The Power of Architecture: Deep Dive into Transformer Architectures for Long-Term Time Series Forecasting
This is the official repository for the paper:
The Power of Architecture: Deep Dive into Transformer Architectures for Long-Term Time Series Forecasting
Lefei Shen, Mouxiang Chen, Han Fu, Xiaoxue Ren, Xiaoyun Joy Wang, Jianling Sun, Zhuo Li, Chenghao Liu
arXiv:2507.13043 [cs.LG], 2025
📄 Read on arXiv
In this work, we conduct a systematic study on Transformer architectures for Long-Term Time Series Forecasting (LTSF). By proposing a novel taxonomy that disentangles architectural components from task-specific designs, we analyze key factors such as attention mechanisms, forecasting paradigms, aggregation strategies, and normalization layers. Our findings reveal that:
- Bi-directional attention with joint-attention performs best.
- Complete forecasting aggregation across look-back and forecasting windows improves accuracy.
- Direct-mapping paradigm outperforms autoregressive modeling.
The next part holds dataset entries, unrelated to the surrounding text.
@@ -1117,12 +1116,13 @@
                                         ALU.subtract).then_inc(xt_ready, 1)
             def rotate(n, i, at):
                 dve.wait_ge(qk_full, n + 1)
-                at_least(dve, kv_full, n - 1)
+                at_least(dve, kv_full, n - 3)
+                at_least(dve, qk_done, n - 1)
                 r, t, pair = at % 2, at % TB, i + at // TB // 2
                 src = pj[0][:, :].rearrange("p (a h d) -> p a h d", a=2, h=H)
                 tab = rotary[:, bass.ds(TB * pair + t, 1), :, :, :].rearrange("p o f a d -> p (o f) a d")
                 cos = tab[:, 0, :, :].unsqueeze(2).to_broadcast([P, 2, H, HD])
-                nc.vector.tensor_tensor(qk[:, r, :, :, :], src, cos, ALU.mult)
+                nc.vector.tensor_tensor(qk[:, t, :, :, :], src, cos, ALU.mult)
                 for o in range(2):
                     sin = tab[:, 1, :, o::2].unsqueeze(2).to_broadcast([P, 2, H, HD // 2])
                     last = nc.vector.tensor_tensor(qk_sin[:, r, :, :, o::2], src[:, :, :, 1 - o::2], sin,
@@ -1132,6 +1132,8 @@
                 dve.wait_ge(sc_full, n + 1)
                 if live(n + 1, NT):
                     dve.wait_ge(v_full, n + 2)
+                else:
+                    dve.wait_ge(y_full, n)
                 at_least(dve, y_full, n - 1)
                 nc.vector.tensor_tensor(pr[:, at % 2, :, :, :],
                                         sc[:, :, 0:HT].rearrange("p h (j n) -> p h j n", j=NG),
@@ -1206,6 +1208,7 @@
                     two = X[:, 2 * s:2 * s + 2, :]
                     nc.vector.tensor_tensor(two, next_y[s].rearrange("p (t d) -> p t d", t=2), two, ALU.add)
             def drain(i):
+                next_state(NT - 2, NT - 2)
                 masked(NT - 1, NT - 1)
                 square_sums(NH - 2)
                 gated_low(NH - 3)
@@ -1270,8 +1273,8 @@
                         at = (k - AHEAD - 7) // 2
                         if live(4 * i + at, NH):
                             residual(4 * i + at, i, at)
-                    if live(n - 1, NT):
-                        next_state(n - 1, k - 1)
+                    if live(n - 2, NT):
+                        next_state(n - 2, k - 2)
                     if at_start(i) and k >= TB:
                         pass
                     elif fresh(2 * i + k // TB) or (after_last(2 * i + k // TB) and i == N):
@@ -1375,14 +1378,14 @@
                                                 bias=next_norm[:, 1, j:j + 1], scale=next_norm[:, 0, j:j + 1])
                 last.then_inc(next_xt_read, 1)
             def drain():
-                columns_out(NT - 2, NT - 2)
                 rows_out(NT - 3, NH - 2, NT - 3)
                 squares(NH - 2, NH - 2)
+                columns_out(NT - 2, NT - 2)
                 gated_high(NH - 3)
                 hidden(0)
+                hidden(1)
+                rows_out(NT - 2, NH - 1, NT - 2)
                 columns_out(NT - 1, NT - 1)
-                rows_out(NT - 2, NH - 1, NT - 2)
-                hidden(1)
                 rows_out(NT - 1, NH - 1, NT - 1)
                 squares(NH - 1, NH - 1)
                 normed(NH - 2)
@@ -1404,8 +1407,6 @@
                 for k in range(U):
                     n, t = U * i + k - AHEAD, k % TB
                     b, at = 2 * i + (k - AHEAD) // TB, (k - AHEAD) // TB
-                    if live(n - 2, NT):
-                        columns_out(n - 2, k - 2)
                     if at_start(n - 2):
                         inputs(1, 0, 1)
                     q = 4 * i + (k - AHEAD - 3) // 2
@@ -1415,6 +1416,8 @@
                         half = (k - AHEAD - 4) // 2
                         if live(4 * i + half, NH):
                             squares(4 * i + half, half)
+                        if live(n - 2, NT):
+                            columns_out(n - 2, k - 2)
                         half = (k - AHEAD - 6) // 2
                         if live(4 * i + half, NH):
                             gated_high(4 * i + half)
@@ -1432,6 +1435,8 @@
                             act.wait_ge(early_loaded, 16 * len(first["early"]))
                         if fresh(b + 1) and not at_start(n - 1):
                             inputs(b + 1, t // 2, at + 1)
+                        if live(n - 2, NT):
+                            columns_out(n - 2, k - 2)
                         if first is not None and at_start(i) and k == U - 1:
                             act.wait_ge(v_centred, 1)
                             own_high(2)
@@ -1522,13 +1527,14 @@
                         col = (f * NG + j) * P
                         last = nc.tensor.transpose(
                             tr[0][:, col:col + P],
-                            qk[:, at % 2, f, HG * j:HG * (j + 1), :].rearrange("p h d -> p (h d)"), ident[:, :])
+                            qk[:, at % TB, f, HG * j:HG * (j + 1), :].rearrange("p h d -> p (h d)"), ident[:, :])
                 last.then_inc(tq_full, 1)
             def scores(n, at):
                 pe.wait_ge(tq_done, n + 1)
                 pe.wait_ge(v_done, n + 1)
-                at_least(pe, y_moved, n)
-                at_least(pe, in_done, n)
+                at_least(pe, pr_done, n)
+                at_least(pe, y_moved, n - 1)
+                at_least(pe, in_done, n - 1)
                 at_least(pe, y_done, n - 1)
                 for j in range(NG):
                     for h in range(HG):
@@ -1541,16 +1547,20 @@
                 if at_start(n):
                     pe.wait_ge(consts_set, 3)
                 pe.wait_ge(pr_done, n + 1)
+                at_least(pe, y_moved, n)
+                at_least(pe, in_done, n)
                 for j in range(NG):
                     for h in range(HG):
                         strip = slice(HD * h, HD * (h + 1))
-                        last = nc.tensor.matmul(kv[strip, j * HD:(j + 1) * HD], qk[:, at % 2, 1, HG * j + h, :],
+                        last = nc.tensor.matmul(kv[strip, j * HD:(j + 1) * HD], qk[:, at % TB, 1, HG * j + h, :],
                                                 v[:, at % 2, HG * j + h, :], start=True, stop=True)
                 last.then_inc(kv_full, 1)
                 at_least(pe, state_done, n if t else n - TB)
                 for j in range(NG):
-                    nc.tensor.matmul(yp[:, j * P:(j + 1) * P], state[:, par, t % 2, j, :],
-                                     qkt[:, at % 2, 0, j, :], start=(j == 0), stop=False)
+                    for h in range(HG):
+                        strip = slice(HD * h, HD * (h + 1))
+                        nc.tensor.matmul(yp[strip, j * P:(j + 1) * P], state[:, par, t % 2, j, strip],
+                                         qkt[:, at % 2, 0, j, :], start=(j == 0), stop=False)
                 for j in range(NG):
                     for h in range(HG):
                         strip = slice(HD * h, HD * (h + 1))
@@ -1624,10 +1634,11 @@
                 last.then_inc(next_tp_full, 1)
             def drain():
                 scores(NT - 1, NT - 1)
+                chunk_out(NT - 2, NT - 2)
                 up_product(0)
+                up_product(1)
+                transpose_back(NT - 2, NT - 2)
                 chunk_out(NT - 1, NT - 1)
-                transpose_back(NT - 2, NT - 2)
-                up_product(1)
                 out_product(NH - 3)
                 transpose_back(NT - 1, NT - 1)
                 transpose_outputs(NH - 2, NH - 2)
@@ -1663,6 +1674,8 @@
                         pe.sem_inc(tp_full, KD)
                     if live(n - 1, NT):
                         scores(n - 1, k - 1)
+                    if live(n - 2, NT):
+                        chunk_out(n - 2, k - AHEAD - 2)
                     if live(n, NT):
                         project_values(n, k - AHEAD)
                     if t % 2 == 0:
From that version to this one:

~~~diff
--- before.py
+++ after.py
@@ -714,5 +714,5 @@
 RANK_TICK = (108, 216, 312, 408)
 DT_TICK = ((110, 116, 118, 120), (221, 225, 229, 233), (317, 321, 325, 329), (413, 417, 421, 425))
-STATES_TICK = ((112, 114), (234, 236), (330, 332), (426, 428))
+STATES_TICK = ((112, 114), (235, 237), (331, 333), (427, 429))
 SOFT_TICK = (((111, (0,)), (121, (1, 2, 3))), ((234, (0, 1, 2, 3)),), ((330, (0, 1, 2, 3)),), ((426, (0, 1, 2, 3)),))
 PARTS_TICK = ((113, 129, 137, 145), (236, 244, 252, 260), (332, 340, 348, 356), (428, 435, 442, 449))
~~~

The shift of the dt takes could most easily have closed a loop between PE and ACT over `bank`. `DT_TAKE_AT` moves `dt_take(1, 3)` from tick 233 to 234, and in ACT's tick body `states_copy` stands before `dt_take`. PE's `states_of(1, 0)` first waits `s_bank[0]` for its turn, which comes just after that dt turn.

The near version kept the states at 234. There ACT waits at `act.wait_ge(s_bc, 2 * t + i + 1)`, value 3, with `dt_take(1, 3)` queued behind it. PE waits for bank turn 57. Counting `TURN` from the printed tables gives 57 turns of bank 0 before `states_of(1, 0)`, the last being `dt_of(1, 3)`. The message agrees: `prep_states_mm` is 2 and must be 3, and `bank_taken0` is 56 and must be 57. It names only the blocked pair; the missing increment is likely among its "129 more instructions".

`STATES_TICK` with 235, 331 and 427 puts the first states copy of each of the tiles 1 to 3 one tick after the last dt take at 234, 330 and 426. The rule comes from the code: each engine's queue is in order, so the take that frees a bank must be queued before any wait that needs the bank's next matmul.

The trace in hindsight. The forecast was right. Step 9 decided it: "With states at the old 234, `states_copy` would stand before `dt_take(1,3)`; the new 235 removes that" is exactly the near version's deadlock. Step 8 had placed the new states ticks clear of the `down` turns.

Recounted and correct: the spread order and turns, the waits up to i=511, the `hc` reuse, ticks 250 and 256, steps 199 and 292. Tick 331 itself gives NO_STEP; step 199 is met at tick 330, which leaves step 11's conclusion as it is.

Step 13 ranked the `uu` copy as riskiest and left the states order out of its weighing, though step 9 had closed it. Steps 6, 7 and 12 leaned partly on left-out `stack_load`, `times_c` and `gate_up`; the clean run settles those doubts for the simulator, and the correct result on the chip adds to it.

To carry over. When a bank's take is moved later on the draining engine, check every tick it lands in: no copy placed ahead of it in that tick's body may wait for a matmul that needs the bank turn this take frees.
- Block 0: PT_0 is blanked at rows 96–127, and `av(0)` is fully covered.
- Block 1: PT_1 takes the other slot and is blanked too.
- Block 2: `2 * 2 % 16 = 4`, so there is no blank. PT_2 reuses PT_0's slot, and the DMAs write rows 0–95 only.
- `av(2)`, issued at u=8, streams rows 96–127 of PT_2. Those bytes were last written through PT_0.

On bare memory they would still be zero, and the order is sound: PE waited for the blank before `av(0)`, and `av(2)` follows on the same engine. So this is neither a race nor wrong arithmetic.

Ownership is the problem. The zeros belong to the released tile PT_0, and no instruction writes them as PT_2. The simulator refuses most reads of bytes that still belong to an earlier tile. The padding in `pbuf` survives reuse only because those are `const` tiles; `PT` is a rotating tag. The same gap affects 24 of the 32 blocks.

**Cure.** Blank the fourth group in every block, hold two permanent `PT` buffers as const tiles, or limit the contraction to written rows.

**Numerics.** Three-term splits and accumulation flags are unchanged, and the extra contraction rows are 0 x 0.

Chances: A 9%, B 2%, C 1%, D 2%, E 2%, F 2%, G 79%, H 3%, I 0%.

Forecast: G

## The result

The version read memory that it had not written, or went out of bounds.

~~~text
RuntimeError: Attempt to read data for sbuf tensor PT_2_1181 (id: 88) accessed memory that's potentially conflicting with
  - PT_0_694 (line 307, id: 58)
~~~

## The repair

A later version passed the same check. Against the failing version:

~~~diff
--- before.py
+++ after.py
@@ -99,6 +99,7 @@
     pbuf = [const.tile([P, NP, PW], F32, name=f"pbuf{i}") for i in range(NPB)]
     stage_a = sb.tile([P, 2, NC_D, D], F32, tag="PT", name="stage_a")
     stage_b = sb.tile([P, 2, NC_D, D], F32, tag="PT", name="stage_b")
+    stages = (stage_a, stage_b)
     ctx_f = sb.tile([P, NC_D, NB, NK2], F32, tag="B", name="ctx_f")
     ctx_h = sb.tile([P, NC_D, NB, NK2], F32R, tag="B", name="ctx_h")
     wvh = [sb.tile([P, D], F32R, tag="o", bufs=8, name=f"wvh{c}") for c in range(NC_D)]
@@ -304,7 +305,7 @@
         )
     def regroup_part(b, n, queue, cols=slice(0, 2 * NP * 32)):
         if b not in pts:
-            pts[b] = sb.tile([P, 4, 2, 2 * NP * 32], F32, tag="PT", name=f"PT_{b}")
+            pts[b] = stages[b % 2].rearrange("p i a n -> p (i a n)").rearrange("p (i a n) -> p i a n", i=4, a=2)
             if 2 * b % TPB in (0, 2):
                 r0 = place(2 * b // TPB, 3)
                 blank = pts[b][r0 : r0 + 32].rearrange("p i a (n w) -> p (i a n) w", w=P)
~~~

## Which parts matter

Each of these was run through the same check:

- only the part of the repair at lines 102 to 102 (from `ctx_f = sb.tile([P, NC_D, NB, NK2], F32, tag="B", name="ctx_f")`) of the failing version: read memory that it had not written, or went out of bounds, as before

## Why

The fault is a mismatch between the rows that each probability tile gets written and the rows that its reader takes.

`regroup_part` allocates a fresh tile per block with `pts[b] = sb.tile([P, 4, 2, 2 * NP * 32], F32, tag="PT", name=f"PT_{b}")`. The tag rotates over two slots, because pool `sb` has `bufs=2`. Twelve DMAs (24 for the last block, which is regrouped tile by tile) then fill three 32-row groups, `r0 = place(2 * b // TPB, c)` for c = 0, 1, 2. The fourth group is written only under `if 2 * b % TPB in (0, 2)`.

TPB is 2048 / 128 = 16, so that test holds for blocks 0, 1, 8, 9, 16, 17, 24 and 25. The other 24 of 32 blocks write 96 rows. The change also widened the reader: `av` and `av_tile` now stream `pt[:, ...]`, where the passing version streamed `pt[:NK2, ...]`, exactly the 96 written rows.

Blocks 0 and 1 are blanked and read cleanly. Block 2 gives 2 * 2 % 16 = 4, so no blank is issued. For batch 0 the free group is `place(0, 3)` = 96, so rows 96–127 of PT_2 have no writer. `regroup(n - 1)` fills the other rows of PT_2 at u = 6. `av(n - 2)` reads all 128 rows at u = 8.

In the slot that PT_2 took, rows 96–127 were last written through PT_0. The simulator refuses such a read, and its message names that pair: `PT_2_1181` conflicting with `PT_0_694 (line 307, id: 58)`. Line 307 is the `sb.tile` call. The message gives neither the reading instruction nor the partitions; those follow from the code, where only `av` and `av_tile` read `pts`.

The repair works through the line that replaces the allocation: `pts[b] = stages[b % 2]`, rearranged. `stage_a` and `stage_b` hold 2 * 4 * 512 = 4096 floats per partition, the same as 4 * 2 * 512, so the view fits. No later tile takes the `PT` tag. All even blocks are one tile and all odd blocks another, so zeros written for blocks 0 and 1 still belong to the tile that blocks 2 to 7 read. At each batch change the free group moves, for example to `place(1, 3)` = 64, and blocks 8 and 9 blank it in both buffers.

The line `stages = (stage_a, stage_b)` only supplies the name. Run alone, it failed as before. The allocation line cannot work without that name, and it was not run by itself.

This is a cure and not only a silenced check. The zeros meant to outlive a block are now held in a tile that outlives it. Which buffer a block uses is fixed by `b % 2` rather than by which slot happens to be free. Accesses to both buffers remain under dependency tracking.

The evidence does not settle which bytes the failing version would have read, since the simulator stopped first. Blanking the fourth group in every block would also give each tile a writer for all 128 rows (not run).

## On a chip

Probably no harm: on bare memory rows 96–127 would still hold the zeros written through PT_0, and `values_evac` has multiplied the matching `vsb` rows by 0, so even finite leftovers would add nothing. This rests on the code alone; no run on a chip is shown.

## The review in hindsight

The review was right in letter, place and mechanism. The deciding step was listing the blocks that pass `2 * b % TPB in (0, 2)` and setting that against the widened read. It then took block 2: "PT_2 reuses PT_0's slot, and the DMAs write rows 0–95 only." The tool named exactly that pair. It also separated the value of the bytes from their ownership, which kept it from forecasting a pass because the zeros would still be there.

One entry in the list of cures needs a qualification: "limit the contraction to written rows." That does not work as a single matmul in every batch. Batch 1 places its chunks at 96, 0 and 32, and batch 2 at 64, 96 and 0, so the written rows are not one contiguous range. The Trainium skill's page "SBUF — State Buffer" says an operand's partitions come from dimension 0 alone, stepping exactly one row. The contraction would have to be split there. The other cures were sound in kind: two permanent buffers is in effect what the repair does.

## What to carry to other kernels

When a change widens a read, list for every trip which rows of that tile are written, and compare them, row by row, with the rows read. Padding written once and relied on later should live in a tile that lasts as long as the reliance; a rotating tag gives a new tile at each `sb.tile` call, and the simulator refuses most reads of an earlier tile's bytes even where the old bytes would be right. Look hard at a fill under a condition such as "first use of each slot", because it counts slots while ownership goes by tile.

- BatchNorm performs better for time series with more anomalies, while LayerNorm excels for more stationary time series.
- Above conclusions hold for both fixed and variable forecasting lengths.
Our unified framework with optimal architectural choices achieves consistent improvements over existing methods.
To run experiments on all datasets, follow these steps:
cd TSF_architecture/
bash scripts/all_models/etth1.sh
bash scripts/all_models/etth2.sh
# ...... repeat for other datasetsMenwhile, all scipts for all 8 datasets are provided in the ./scripts/all_models/ directory.
Note: You should use the "bash" command instead of the "sh" command in the Linux environment, otherwise errors may occur!